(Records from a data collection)
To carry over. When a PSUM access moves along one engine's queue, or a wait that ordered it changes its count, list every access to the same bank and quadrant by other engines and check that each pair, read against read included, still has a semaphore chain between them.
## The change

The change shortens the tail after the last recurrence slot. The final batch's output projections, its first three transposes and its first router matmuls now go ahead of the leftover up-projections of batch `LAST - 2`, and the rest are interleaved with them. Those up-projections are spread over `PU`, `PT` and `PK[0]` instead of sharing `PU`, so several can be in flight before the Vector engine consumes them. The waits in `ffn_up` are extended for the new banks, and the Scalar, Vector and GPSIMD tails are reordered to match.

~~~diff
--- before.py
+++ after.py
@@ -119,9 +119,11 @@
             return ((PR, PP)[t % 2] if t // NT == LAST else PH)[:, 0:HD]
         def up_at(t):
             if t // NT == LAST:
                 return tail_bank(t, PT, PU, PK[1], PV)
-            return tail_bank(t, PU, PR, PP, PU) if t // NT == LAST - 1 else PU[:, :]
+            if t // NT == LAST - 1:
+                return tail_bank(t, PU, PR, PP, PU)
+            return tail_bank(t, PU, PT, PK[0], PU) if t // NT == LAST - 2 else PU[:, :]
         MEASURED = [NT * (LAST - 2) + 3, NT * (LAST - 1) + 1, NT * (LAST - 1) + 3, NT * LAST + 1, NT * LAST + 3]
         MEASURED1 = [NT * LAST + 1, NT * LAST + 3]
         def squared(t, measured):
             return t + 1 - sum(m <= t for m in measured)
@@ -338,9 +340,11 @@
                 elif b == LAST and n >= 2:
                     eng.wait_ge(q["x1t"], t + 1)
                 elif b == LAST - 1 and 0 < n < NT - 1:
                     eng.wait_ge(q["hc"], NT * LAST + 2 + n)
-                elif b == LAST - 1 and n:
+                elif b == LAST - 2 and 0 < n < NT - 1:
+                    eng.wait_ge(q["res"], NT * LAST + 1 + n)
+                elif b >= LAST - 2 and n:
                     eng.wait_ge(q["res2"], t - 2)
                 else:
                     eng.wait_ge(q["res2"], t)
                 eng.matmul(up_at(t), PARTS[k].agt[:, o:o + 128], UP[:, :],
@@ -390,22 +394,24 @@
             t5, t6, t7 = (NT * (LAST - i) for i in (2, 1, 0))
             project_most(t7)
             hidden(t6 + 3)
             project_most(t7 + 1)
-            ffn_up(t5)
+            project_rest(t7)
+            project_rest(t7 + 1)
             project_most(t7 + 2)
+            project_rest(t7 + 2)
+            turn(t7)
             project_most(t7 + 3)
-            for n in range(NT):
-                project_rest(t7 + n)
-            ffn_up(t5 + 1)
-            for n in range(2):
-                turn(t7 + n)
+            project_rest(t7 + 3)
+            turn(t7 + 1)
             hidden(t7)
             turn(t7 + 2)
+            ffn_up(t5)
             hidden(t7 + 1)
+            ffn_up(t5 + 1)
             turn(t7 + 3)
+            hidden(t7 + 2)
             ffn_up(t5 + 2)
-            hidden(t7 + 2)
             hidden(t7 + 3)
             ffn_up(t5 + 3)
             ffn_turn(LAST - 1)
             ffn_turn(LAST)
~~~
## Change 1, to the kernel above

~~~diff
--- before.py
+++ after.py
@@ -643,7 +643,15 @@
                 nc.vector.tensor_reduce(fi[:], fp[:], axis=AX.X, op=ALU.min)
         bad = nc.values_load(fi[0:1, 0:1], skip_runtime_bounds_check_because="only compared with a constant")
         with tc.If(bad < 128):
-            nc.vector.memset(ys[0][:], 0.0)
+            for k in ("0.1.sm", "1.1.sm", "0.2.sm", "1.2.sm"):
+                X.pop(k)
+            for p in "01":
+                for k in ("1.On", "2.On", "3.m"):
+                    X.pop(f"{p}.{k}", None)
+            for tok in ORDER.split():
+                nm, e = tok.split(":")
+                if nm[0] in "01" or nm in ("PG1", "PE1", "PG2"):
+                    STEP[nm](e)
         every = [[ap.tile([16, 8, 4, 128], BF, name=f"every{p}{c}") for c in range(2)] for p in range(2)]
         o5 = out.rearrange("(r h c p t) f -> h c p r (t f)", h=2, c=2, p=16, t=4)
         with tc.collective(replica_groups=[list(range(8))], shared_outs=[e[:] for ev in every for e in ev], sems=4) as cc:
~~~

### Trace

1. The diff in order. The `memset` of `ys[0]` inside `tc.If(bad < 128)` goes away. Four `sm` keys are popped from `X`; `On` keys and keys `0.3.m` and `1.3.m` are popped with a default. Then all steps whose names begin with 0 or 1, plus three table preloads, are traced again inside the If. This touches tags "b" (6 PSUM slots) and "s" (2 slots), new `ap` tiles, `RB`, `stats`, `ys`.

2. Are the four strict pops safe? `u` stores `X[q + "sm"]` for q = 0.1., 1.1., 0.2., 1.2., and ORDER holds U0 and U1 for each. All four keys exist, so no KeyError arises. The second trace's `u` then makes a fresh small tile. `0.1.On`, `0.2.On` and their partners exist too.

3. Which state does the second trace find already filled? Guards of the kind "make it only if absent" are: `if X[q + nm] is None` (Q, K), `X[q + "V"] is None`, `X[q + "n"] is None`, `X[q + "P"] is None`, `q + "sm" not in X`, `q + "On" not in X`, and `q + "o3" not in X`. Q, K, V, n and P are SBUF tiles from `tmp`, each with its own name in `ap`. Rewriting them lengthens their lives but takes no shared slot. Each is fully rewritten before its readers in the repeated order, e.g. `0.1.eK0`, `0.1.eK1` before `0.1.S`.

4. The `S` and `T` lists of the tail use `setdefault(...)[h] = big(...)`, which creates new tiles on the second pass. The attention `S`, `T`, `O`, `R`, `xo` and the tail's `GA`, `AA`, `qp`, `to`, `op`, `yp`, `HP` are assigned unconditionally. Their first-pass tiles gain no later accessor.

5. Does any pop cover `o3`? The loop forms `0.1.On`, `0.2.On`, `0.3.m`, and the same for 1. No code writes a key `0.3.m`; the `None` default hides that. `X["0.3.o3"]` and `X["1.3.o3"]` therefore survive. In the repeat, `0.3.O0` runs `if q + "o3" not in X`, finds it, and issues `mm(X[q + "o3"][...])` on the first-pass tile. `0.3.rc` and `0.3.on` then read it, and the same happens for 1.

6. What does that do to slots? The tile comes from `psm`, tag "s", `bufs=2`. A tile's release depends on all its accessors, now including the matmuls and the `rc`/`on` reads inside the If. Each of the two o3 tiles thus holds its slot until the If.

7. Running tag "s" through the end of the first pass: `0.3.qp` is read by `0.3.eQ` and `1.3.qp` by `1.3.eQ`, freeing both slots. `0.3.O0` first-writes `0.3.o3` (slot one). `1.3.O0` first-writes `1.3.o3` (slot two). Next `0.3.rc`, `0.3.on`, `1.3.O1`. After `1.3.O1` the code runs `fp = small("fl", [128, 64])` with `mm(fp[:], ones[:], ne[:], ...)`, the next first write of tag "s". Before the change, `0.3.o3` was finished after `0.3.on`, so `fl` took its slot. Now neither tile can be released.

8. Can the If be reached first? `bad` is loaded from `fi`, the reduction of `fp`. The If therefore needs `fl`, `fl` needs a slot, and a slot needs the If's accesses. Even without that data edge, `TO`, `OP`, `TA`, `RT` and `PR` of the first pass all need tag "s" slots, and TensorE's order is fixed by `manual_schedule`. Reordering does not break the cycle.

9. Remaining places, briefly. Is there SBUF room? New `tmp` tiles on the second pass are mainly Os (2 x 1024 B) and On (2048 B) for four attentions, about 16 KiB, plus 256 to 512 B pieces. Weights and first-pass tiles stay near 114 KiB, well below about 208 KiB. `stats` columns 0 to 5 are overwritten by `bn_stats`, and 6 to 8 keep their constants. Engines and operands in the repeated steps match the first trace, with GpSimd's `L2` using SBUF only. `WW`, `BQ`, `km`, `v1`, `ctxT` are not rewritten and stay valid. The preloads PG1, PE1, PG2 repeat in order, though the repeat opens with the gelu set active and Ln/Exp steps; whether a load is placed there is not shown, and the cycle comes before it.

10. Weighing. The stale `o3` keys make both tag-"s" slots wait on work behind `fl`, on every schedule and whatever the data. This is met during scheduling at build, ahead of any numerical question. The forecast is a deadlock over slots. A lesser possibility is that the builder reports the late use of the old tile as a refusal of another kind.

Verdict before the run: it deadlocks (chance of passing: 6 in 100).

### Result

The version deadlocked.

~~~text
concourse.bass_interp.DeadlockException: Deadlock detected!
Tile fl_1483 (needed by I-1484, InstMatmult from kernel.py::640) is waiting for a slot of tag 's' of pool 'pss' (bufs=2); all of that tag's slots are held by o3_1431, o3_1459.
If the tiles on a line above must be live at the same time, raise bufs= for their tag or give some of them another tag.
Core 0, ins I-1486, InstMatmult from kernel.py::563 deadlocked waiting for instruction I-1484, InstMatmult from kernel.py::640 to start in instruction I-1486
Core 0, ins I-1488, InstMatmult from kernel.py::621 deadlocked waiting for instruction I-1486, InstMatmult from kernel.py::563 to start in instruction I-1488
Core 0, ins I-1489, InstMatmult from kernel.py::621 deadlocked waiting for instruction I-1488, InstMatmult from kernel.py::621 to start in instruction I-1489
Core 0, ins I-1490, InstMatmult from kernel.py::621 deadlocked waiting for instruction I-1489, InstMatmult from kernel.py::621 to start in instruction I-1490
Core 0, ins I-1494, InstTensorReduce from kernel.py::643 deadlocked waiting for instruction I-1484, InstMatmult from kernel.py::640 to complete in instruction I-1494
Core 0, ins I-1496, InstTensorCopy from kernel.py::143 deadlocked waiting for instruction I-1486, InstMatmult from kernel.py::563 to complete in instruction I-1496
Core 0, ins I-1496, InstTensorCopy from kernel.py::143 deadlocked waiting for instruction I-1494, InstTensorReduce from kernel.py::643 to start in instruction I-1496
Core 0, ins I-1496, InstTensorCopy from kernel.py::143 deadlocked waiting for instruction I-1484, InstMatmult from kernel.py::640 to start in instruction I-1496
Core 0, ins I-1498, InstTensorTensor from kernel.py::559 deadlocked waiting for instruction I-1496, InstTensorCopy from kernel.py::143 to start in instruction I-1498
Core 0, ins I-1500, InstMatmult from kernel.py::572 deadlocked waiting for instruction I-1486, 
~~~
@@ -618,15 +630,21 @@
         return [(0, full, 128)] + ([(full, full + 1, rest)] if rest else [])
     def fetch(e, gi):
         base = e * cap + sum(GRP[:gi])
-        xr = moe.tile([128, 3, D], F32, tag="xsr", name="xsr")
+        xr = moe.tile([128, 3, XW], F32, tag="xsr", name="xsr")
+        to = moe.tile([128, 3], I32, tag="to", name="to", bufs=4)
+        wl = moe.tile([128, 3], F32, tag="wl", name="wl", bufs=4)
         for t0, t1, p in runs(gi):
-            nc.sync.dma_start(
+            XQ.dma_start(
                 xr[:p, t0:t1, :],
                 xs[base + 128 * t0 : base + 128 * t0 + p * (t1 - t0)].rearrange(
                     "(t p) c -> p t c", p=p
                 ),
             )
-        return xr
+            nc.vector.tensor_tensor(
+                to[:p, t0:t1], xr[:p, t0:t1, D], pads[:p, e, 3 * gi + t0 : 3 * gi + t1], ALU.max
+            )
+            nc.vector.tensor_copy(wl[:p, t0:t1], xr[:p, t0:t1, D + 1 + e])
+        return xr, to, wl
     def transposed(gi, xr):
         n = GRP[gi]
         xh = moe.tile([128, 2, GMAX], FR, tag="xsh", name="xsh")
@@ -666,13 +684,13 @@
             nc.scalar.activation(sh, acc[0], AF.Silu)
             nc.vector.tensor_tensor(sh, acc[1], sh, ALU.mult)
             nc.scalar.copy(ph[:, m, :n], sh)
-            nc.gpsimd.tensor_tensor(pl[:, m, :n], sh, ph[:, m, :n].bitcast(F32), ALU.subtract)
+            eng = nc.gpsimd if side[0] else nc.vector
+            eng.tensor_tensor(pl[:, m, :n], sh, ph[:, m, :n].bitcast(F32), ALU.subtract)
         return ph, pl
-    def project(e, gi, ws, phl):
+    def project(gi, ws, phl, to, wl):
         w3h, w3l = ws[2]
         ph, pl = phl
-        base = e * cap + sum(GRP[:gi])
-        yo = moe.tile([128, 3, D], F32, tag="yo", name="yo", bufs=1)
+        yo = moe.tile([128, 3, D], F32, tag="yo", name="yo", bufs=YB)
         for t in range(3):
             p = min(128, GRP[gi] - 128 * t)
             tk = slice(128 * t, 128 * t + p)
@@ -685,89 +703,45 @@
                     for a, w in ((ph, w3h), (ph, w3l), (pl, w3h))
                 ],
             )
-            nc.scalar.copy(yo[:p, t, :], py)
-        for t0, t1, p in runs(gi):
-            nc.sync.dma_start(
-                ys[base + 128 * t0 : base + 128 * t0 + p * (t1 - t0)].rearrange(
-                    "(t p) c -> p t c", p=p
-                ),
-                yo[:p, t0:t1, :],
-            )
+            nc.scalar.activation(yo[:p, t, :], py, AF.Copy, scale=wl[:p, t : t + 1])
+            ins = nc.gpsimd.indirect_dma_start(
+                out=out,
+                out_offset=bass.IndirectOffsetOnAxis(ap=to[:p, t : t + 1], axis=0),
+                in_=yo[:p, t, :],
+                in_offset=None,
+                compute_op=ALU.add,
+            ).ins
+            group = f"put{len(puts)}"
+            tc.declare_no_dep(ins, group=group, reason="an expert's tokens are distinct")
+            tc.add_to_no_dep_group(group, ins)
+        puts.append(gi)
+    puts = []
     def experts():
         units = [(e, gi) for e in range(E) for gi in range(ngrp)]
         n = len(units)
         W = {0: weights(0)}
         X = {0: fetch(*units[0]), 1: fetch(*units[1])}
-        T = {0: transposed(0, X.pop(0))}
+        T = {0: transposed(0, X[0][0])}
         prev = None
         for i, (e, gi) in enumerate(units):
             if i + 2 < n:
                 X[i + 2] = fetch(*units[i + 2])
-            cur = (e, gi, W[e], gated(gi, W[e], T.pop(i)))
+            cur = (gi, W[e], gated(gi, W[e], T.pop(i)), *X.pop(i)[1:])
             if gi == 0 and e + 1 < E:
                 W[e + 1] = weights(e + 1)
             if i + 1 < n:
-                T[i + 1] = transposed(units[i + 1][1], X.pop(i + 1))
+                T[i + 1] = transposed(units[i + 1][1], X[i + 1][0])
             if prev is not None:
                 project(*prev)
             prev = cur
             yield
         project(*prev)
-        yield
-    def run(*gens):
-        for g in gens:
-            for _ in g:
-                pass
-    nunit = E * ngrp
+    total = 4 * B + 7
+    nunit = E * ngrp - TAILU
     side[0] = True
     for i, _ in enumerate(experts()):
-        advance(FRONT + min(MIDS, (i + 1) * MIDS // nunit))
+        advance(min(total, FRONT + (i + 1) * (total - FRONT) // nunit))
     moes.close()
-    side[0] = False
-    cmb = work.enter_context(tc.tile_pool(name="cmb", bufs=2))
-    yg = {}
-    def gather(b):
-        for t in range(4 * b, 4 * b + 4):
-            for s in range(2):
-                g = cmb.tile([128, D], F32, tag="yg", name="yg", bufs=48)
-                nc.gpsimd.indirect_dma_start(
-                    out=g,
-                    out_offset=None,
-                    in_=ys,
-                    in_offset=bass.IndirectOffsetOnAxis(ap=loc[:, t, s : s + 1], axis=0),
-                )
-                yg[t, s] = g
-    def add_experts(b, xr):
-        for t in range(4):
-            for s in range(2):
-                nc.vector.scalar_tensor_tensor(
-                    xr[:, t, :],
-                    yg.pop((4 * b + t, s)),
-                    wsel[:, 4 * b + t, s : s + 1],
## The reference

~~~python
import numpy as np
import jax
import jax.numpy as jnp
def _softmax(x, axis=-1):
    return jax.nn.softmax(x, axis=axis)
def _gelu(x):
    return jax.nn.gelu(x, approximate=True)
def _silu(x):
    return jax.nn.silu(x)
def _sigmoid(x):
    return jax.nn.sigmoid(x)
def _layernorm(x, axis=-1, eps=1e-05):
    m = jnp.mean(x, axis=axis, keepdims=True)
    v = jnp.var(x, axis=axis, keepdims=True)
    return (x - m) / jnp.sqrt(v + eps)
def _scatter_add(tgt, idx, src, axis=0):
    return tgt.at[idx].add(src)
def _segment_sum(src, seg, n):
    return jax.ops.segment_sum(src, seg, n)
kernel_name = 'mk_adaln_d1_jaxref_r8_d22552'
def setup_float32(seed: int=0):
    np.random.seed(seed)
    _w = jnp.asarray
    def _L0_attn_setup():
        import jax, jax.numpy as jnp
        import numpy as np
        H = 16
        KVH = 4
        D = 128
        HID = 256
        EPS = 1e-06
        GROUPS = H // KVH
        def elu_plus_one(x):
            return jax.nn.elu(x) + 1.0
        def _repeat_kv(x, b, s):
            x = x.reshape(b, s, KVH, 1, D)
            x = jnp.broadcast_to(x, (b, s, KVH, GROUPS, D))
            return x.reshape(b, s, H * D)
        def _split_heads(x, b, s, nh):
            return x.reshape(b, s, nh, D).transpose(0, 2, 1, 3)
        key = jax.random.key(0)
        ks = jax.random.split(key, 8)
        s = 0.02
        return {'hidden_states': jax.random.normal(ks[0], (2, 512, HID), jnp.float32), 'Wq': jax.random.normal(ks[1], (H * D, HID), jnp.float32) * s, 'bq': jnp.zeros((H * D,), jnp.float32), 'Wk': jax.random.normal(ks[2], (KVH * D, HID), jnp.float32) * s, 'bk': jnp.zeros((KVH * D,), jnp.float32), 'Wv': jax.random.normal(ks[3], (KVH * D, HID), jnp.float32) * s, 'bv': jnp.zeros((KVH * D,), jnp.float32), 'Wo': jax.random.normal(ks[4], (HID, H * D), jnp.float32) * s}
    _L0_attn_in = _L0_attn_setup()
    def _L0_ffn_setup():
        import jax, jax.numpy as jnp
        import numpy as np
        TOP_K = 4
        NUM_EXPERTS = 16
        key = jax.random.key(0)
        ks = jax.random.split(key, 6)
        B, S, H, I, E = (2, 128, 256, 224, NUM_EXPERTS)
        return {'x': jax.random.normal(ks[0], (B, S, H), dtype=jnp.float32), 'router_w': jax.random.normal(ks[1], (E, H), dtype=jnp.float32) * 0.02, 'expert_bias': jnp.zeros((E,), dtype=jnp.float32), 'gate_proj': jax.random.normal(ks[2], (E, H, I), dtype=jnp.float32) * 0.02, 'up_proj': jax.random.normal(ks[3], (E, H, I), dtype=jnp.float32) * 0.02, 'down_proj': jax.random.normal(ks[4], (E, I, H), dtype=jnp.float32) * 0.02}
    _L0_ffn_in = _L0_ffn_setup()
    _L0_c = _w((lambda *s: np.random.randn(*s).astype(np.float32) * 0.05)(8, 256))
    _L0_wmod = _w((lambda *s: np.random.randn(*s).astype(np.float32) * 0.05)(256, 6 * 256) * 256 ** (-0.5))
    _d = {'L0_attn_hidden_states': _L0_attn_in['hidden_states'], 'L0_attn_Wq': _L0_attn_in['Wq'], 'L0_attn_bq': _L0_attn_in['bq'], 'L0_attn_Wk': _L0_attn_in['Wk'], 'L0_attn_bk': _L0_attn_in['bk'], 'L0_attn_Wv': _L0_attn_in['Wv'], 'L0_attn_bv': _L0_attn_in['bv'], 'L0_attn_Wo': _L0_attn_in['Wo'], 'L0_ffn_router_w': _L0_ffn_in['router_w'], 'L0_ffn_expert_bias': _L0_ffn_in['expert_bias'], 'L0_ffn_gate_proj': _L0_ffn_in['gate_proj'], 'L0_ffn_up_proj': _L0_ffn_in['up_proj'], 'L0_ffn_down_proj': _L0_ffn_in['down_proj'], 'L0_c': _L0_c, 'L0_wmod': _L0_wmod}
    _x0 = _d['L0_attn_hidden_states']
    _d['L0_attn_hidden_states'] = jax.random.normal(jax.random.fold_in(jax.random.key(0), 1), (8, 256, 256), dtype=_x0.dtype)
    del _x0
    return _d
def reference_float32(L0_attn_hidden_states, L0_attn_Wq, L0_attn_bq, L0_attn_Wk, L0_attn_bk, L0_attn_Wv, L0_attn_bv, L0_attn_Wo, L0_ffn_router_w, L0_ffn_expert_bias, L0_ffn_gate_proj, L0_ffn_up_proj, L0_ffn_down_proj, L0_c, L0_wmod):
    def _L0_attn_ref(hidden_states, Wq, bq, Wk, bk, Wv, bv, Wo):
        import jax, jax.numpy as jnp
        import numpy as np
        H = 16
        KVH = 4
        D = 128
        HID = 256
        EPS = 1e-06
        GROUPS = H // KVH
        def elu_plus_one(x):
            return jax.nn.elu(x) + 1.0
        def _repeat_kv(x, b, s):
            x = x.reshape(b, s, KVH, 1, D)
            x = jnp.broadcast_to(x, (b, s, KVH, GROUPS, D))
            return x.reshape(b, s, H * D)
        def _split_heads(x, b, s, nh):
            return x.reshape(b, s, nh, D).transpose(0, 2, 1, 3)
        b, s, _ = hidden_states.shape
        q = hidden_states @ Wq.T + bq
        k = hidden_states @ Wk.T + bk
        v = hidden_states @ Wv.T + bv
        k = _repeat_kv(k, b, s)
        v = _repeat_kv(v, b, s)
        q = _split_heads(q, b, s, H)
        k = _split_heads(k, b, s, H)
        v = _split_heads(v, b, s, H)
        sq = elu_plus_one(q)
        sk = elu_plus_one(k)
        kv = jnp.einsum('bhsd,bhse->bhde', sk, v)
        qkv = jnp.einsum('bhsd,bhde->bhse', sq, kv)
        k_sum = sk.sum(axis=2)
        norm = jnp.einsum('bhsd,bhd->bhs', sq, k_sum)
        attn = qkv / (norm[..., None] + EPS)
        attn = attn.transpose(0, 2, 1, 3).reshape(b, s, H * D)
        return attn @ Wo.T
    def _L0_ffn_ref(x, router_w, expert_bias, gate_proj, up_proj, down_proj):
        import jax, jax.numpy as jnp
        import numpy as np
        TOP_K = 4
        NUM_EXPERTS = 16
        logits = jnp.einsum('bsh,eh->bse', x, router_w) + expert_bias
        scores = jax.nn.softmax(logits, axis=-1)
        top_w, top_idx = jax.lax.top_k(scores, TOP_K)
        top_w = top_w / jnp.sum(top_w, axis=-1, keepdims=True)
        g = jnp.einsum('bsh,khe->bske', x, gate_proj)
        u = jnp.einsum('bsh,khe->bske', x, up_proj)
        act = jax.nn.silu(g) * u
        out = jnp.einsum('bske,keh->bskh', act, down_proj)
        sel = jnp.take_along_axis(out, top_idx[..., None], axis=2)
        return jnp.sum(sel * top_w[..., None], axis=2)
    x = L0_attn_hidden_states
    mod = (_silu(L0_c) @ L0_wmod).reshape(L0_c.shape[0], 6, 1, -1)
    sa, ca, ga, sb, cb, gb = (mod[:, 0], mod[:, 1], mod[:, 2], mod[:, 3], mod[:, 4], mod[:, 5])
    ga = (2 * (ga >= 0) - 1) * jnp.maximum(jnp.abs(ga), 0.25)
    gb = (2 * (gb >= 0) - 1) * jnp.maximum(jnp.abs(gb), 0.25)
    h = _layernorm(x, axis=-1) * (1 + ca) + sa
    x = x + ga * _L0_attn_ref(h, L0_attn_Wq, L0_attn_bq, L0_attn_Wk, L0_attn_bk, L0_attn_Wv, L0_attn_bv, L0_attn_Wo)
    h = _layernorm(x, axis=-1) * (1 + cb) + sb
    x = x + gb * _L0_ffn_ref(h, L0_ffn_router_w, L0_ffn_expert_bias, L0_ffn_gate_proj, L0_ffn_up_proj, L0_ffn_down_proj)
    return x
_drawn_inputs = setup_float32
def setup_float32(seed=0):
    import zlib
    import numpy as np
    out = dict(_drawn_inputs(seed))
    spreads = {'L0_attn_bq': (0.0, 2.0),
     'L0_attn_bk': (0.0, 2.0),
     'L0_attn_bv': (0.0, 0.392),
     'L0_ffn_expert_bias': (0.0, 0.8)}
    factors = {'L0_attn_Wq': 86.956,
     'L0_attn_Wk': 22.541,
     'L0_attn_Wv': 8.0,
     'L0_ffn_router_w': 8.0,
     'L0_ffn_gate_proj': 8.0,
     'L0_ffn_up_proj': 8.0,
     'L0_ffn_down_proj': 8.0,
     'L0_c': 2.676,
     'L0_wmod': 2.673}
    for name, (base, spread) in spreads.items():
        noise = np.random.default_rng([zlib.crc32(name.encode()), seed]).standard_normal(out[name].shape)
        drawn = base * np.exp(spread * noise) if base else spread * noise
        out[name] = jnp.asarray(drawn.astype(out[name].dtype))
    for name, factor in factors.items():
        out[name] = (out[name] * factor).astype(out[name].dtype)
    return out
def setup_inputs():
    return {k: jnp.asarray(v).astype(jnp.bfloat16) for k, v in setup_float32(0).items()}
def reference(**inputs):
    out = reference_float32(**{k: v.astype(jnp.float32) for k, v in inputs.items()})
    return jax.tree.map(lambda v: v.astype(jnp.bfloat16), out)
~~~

= Your task =
In the entries above, find the line with "project_most(t7 + 3)" and the line with "nc.vector.tensor_reduce(fi[:], fp[:], axis=AX.X, op=ALU.min)", then restate word for word both of them and every line between, with nothing more.

= Written reply =
             project_most(t7 + 3)
-            for n in range(NT):
-                project_rest(t7 + n)
-            ffn_up(t5 + 1)
-            for n in range(2):
-                turn(t7 + n)
+            project_rest(t7 + 3)
+            turn(t7 + 1)
             hidden(t7)
             turn(t7 + 2)
+            ffn_up(t5)
             hidden(t7 + 1)
+            ffn_up(t5 + 1)
             turn(t7 + 3)
+            hidden(t7 + 2)
             ffn_up(t5 + 2)
-            hidden(t7 + 2)
             hidden(t7 + 3)
             ffn_up(t5 + 3)
             ffn_turn(LAST - 1)
             ffn_turn(LAST)
~~~
## Change 1, to the kernel above

~~~diff
--- before.py
+++ after.py
@@ -643,7 +643,15 @@
                 nc.vector.tensor_reduce(fi[:], fp[:], axis=AX.X, op=ALU.min)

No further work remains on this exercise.